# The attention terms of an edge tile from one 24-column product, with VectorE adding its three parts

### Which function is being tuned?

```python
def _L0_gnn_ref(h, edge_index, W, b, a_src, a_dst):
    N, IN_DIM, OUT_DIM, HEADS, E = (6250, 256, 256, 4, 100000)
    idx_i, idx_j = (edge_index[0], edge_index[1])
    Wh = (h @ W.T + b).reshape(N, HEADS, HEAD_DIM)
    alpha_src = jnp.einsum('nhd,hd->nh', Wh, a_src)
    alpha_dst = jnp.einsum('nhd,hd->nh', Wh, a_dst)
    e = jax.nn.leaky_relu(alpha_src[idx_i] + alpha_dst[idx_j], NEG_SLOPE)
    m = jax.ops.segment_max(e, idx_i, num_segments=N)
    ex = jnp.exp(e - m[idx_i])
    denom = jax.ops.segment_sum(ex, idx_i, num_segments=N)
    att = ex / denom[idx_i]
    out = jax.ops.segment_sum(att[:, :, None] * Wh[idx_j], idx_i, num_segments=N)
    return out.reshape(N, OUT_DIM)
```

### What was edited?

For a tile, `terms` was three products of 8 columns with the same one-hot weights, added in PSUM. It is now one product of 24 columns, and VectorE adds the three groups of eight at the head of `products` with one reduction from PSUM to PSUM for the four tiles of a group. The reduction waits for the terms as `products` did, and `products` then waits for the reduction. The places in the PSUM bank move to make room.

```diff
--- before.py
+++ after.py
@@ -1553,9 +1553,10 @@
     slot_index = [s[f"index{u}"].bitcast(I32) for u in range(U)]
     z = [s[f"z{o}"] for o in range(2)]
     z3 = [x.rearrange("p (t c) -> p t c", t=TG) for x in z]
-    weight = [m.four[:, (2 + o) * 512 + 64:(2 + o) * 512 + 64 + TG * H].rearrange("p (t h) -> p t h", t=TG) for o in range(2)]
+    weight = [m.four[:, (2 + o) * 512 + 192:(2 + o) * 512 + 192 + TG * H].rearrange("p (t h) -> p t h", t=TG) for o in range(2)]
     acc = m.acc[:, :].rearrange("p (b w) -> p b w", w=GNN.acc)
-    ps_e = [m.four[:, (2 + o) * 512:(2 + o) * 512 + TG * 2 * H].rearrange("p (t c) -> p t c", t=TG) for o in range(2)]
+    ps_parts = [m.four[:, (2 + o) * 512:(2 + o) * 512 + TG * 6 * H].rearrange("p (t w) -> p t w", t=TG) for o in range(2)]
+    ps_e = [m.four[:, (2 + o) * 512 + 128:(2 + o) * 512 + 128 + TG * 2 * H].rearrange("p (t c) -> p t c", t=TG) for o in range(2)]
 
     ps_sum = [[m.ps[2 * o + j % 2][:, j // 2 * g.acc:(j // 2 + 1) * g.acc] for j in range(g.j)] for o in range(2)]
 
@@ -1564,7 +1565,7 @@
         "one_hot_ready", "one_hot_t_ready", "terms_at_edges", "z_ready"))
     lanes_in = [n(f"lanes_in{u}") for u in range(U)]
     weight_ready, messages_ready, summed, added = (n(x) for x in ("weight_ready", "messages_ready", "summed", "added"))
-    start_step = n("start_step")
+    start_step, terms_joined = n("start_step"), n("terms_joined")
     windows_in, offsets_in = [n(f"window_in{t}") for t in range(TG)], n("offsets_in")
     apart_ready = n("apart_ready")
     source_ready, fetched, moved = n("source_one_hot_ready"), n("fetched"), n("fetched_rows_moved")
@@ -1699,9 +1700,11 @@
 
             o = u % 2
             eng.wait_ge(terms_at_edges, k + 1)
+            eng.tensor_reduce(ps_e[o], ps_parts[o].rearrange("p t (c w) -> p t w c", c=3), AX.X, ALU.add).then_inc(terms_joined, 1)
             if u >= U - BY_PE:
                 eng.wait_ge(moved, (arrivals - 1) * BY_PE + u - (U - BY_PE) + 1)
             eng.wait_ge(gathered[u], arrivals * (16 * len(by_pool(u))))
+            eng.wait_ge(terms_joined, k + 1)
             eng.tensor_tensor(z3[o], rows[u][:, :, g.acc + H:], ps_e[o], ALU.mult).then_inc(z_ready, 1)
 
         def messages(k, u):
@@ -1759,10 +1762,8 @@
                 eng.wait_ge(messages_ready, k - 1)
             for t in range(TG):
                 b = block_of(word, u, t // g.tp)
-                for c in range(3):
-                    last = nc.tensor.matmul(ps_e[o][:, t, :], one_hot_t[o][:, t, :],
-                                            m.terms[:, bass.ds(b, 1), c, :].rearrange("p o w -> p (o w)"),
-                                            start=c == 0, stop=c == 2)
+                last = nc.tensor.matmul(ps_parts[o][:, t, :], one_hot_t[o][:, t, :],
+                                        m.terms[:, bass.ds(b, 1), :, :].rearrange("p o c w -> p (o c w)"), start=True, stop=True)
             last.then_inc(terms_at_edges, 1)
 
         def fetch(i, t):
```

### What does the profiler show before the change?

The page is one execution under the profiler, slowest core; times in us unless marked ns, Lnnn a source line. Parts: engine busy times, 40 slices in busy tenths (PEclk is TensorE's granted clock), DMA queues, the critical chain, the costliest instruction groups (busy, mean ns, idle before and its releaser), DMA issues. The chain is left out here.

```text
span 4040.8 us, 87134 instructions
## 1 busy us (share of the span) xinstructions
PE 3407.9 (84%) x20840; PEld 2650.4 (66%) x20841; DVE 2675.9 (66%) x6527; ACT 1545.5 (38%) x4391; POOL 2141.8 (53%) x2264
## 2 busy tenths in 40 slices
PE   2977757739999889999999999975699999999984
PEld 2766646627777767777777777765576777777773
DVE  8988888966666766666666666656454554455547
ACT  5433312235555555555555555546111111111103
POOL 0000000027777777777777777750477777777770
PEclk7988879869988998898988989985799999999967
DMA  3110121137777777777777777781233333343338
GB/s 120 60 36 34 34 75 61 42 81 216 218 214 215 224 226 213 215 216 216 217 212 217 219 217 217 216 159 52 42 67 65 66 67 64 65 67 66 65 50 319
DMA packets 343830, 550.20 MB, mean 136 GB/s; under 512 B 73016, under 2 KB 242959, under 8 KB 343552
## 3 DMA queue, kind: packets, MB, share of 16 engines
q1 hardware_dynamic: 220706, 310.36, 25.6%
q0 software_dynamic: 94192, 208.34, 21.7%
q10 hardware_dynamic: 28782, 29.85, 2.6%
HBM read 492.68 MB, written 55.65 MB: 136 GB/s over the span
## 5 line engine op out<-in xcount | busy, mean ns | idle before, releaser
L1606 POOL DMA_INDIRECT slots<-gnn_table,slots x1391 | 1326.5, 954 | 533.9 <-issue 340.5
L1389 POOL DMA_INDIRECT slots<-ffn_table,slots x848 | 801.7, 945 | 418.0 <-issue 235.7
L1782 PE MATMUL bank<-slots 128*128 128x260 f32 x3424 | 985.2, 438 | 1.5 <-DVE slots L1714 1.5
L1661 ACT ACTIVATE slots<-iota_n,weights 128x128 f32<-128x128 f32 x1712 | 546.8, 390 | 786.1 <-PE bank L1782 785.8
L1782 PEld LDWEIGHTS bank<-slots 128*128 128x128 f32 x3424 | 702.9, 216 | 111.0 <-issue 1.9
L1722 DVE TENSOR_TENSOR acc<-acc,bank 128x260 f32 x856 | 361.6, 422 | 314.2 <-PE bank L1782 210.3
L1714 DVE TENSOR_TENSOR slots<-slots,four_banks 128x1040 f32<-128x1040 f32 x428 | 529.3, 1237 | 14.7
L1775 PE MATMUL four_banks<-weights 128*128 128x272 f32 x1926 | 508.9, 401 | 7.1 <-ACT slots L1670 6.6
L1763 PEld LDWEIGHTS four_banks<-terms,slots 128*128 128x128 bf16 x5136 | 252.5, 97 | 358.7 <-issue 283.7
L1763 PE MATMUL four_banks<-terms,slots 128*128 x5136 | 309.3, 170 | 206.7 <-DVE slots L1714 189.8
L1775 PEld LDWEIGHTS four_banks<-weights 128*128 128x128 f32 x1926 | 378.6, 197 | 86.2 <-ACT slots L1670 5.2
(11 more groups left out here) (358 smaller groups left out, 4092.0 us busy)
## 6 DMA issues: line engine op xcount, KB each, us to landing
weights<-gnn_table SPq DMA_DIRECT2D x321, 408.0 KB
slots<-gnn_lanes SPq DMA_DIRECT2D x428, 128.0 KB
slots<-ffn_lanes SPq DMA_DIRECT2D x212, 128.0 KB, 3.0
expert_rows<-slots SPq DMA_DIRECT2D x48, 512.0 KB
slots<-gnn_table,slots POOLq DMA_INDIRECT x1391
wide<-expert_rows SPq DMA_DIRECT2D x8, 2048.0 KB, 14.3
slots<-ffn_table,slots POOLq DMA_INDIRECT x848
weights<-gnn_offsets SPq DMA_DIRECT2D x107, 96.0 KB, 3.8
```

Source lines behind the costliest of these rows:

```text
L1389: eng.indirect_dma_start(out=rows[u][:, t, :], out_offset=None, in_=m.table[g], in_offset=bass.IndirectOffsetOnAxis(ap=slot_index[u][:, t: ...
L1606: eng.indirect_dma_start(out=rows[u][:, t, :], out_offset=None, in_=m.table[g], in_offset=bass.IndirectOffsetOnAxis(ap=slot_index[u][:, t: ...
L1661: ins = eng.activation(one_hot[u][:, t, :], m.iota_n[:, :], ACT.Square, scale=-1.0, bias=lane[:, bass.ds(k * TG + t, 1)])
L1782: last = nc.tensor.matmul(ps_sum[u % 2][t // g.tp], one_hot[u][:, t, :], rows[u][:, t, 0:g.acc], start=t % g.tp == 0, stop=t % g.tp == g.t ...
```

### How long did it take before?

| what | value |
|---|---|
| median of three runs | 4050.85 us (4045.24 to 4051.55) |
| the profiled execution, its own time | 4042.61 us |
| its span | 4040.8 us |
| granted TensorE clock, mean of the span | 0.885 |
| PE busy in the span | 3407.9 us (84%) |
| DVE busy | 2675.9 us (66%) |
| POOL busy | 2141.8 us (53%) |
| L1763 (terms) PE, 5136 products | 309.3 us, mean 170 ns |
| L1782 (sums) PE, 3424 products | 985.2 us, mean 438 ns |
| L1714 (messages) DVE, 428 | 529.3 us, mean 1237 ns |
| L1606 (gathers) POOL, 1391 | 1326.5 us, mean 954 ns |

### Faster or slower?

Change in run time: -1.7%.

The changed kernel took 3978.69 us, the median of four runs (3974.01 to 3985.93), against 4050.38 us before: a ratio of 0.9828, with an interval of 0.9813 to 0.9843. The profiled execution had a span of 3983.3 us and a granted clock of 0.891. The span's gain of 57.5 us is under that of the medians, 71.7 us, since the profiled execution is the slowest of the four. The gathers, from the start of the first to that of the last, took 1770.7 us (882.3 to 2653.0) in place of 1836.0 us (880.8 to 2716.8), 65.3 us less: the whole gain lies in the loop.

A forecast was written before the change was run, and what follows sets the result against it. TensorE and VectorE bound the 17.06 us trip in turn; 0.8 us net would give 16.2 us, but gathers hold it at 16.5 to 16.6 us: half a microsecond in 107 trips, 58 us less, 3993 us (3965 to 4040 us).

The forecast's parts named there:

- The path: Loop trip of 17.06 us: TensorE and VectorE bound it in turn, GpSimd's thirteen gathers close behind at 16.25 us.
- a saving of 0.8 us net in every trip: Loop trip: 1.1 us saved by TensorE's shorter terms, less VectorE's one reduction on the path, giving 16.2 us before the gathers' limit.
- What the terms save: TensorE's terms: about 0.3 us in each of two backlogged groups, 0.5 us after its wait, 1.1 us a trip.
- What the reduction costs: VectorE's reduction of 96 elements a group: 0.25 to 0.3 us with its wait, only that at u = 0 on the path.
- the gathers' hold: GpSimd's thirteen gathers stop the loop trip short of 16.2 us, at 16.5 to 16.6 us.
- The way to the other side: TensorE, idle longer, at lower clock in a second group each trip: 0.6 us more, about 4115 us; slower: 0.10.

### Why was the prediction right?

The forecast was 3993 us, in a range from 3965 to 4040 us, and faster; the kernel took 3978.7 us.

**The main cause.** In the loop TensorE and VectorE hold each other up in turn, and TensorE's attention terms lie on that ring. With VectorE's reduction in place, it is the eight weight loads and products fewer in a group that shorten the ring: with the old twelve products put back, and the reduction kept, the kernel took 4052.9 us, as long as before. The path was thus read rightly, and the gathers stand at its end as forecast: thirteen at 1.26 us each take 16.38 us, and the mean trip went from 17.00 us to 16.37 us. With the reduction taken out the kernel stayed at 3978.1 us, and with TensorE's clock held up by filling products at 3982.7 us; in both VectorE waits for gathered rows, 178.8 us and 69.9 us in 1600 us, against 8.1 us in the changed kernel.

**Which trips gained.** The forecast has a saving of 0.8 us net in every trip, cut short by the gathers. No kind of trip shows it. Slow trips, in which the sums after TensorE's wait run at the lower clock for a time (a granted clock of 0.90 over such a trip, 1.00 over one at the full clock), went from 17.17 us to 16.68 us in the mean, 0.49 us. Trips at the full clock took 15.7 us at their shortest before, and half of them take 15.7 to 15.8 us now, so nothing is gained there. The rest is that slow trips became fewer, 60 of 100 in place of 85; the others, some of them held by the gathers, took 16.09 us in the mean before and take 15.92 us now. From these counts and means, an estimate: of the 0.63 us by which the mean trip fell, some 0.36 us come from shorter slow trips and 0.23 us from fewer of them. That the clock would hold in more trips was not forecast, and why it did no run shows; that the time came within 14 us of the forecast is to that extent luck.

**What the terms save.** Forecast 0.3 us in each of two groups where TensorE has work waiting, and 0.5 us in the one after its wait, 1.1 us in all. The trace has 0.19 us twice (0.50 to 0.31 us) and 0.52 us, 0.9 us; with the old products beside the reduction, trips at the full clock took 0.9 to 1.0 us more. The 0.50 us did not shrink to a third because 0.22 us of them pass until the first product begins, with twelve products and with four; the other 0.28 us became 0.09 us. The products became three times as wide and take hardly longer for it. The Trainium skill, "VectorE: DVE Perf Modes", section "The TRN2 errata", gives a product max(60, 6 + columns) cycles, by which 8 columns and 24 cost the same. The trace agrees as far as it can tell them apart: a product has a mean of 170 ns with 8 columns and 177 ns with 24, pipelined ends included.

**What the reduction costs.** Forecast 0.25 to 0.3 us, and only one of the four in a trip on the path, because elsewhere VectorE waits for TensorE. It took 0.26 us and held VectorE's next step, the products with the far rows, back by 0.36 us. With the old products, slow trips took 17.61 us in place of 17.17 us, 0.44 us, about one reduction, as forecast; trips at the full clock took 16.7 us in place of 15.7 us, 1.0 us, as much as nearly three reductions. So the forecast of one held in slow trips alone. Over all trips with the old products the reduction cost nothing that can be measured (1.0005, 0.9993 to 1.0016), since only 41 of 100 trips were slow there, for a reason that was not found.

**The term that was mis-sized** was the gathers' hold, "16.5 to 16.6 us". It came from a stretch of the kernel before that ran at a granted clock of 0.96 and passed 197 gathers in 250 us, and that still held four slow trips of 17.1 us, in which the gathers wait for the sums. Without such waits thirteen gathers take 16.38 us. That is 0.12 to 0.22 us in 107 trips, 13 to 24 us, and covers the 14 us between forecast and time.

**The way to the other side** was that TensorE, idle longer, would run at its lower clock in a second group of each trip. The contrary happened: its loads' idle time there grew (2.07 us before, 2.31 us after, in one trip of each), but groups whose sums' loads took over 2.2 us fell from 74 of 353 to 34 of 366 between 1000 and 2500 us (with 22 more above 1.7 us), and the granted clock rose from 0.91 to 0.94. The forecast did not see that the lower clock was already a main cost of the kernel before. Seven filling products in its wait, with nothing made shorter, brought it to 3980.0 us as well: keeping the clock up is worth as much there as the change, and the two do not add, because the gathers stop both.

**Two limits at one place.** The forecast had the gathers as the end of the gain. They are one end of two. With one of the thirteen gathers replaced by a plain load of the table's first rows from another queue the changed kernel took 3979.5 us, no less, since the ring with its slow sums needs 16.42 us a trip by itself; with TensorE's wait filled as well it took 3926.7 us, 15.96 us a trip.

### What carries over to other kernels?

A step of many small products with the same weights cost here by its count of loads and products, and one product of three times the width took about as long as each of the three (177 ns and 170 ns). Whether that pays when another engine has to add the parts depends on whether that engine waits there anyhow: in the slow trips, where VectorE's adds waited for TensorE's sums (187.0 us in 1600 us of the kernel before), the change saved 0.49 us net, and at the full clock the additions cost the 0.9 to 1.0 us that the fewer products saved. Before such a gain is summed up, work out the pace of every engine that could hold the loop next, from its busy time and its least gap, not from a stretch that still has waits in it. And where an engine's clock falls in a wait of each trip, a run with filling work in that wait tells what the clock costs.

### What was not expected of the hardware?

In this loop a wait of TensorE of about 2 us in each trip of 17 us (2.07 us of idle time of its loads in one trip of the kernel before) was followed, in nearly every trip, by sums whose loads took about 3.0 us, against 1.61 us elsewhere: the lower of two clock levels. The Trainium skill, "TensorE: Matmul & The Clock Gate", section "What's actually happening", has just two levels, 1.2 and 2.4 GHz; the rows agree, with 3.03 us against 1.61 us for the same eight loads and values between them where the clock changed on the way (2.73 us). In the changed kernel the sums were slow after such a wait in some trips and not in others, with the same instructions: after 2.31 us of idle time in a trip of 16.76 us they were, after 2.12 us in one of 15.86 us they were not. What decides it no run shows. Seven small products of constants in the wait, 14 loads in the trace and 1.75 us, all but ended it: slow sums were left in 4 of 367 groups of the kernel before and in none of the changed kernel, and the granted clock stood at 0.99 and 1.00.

- - - -

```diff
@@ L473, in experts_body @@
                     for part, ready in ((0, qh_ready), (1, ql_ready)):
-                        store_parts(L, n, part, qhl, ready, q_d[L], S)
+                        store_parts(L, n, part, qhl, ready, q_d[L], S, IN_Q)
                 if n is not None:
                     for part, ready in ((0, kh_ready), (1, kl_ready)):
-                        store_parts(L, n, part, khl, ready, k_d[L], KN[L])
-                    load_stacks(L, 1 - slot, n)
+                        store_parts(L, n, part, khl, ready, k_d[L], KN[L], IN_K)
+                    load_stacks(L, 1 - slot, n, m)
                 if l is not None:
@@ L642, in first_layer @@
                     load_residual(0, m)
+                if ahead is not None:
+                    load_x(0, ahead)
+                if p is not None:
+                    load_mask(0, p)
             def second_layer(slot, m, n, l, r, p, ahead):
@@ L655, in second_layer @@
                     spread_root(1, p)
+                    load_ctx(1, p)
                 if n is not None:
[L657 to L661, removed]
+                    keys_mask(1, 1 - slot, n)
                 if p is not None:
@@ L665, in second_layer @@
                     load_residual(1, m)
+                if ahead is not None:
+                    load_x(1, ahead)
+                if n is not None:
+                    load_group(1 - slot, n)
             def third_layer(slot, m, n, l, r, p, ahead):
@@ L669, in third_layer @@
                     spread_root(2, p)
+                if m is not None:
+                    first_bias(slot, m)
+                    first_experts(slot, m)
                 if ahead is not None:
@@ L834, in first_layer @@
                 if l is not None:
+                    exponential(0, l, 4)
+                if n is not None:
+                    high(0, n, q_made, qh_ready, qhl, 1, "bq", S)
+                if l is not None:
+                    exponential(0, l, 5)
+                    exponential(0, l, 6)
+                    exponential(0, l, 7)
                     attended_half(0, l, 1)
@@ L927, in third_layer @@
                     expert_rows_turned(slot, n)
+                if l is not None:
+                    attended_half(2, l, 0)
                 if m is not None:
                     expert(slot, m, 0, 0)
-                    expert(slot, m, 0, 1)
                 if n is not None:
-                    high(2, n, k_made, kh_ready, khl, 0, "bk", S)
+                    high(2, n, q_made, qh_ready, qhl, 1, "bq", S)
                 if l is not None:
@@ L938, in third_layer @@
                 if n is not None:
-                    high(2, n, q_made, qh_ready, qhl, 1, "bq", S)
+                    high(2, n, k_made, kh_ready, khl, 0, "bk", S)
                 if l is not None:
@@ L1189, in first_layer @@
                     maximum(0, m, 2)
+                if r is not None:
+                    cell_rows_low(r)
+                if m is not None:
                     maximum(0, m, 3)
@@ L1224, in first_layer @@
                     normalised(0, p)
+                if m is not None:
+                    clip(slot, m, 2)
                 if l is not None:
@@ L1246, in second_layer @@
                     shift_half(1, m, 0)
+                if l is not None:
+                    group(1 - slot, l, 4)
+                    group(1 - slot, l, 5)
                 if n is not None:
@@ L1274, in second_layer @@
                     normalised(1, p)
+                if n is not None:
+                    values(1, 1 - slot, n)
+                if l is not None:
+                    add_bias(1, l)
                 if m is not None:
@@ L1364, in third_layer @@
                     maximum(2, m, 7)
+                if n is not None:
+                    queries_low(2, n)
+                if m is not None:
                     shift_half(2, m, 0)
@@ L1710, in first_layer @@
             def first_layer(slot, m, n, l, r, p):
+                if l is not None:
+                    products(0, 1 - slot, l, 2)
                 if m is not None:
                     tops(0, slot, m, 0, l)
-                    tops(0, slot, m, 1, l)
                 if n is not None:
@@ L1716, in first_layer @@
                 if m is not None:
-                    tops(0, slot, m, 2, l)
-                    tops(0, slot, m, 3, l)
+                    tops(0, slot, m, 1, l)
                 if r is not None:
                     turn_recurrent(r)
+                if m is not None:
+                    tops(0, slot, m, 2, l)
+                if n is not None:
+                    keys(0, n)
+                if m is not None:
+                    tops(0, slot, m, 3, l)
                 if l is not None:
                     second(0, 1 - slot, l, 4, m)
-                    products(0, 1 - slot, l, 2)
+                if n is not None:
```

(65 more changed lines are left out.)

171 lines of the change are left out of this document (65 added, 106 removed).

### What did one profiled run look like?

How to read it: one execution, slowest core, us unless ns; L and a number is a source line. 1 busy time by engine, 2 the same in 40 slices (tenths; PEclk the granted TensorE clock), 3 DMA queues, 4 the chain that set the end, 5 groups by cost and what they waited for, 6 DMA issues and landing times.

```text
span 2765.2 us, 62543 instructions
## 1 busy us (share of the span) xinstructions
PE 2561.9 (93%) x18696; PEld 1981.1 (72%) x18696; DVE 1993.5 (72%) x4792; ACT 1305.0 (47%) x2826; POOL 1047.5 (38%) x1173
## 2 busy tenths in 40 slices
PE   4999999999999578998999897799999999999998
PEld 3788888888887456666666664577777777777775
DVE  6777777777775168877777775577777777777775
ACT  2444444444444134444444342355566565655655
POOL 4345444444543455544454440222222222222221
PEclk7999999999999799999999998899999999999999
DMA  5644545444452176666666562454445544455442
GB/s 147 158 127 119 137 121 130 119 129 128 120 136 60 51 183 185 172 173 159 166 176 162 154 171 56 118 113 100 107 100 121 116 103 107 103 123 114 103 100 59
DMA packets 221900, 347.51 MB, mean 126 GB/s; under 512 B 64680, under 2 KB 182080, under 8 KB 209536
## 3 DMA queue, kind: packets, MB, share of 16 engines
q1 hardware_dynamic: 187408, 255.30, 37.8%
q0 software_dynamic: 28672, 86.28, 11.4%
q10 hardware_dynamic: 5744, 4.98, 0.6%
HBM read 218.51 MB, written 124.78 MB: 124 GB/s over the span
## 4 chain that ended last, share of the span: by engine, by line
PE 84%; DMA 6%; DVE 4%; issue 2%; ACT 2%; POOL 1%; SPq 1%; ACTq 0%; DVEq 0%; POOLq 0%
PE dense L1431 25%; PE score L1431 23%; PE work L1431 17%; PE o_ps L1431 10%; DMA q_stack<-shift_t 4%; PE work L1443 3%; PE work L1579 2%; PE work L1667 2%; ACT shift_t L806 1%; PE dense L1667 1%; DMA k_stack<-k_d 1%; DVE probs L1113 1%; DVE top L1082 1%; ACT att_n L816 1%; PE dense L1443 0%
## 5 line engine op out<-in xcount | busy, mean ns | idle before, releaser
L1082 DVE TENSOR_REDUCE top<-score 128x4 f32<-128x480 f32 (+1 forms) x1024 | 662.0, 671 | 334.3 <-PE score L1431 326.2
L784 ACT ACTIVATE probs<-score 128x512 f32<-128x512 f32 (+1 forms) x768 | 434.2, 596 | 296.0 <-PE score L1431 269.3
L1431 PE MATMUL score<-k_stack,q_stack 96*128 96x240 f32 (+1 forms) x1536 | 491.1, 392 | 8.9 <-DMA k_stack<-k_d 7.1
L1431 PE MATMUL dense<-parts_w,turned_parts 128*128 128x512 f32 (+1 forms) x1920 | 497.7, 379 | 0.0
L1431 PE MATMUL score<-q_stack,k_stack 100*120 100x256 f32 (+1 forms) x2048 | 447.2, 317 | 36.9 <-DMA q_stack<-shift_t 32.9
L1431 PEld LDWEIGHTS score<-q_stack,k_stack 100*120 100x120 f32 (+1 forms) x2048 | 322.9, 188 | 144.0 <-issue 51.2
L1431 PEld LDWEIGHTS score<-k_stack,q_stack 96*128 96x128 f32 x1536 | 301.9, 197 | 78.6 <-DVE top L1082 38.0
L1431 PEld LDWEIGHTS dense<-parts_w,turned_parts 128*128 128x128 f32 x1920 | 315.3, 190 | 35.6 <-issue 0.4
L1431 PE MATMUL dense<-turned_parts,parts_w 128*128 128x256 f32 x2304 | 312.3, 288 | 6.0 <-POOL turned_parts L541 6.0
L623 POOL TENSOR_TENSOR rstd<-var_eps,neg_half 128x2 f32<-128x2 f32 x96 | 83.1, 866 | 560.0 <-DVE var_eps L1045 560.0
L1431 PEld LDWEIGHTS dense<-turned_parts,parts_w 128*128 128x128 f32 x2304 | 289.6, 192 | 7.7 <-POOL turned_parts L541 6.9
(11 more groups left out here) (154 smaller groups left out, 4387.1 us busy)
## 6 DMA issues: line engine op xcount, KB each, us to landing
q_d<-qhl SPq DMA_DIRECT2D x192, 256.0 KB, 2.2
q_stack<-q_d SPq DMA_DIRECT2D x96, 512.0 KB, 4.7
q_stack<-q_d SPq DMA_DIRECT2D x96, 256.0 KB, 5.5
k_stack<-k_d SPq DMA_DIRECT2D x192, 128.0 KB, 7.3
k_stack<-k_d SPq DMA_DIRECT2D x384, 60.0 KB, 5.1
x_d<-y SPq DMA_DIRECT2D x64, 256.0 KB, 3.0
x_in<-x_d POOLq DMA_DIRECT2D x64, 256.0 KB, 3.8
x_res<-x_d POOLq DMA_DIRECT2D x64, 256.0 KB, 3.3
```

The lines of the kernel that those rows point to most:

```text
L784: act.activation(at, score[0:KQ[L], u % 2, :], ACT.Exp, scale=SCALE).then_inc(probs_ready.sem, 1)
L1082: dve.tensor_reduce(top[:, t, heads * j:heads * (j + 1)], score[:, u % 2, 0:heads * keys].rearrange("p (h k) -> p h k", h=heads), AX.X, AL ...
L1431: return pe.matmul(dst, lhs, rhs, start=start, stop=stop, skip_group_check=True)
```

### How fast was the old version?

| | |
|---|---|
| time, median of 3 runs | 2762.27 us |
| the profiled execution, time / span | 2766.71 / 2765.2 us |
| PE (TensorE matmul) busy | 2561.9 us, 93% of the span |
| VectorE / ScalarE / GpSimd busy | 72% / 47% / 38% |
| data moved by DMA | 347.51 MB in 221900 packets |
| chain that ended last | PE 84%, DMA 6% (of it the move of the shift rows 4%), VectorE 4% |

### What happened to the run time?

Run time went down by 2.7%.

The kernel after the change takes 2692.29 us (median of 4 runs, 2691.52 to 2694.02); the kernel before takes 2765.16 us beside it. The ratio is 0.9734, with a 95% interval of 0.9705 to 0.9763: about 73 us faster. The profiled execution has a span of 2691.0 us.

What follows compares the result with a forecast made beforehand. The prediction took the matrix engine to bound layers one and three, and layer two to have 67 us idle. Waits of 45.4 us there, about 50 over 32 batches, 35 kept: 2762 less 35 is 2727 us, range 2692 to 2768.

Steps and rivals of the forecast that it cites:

- - - -

Copy exactly the stretch of data above from the line with "2675.9 us (66%) |" through the line with "- The path: Loop", and omit all other lines.

- Expected answer -
| DVE busy | 2675.9 us (66%) |
| POOL busy | 2141.8 us (53%) |
| L1763 (terms) PE, 5136 products | 309.3 us, mean 170 ns |
| L1782 (sums) PE, 3424 products | 985.2 us, mean 438 ns |
| L1714 (messages) DVE, 428 | 529.3 us, mean 1237 ns |
| L1606 (gathers) POOL, 1391 | 1326.5 us, mean 954 ns |

### Faster or slower?

Change in run time: -1.7%.

The changed kernel took 3978.69 us, the median of four runs (3974.01 to 3985.93), against 4050.38 us before: a ratio of 0.9828, with an interval of 0.9813 to 0.9843. The profiled execution had a span of 3983.3 us and a granted clock of 0.891. The span's gain of 57.5 us is under that of the medians, 71.7 us, since the profiled execution is the slowest of the four. The gathers, from the start of the first to that of the last, took 1770.7 us (882.3 to 2653.0) in place of 1836.0 us (880.8 to 2716.8), 65.3 us less: the whole gain lies in the loop.

A forecast was written before the change was run, and what follows sets the result against it. TensorE and VectorE bound the 17.06 us trip in turn; 0.8 us net would give 16.2 us, but gathers hold it at 16.5 to 16.6 us: half a microsecond in 107 trips, 58 us less, 3993 us (3965 to 4040 us).

The forecast's parts named there:

- The path: Loop trip of 17.06 us: TensorE and VectorE bound it in turn, GpSimd's thirteen gathers close behind at 16.25 us.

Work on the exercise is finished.